While it initially rose to prominence for its online fertility service, Eucalyptus has become most well-known for its involvement with new-generation GLP-1 RA weight loss drugs.
During the worst of the GLP-1 RA supply shortages in 2023 and 2024, the telehealth company partnered with compounding pharmacies to provide a compounded semaglutide product to its patients.
In early 2024 Ozempic sponsor Novo Nordisk took concerns about the compounding practice to the TGA.
Later that year, following revelations about the unsanitary conditions of some compounding pharmacies, the TGA instituted a ban on compounding GLP-1 RAs entirely.
These pharmacies were not alleged to be connected to Eucalyptus’ operations.
Like Eucalyptus, Hims & Hers is primarily known as a big player in the weight-loss drug prescribing space.
It has also dipped a toe into compounding. Earlier this month it launched a compounded version of Novo Nordisk’s GLP-1 RA oral semaglutide formulation, at a price point $140 (USD$100) less than the Novo Nordisk version.

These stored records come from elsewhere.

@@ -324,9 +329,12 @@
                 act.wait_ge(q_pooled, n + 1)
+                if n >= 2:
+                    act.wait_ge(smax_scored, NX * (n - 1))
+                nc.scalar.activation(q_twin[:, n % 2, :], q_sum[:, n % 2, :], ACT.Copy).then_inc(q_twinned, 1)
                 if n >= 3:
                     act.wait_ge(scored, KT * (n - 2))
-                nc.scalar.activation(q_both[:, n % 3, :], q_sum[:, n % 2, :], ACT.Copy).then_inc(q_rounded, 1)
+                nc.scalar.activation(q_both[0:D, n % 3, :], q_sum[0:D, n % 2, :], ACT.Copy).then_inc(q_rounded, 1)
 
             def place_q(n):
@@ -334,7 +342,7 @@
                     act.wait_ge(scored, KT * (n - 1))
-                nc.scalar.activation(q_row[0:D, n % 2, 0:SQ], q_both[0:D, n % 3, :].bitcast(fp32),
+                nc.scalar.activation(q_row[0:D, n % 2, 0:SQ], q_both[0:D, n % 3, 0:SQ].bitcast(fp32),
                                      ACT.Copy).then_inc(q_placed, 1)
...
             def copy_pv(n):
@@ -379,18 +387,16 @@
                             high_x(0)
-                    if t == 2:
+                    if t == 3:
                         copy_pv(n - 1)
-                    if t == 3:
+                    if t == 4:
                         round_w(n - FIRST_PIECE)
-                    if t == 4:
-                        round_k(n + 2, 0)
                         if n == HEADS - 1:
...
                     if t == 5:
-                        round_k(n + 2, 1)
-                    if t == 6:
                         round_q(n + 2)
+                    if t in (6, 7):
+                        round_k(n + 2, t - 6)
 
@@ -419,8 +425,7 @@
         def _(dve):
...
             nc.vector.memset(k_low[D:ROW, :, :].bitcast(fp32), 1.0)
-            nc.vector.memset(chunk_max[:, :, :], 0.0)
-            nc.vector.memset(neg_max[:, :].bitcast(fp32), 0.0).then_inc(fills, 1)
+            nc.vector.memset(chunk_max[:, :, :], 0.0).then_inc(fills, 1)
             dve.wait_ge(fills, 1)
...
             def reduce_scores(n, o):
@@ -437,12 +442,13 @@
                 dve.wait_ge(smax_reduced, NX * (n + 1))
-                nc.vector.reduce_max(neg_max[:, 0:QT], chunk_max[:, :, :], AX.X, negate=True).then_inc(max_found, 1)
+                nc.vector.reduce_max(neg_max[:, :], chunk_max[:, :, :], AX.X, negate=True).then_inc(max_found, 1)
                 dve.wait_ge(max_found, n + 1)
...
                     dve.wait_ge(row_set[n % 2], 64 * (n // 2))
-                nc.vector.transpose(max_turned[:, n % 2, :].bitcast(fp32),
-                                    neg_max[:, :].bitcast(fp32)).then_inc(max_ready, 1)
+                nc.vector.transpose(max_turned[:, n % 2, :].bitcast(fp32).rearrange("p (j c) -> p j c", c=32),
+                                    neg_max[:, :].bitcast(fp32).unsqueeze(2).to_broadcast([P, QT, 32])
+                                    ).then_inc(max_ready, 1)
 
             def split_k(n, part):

Novo Nordisk was quick to respond, calling it “illegal mass compounding and deceptive advertising” of an “inauthentic, and untested knockoff”.
Within the week, the US Department of Health and Human Services had asked the Department of Justice to investigate Hims & Hers and the FDA announced it would take action against compounded GLP-1 RAs.
Just days after launching the compounded product, Hims & Hers said it would “stop offering access” to the treatment.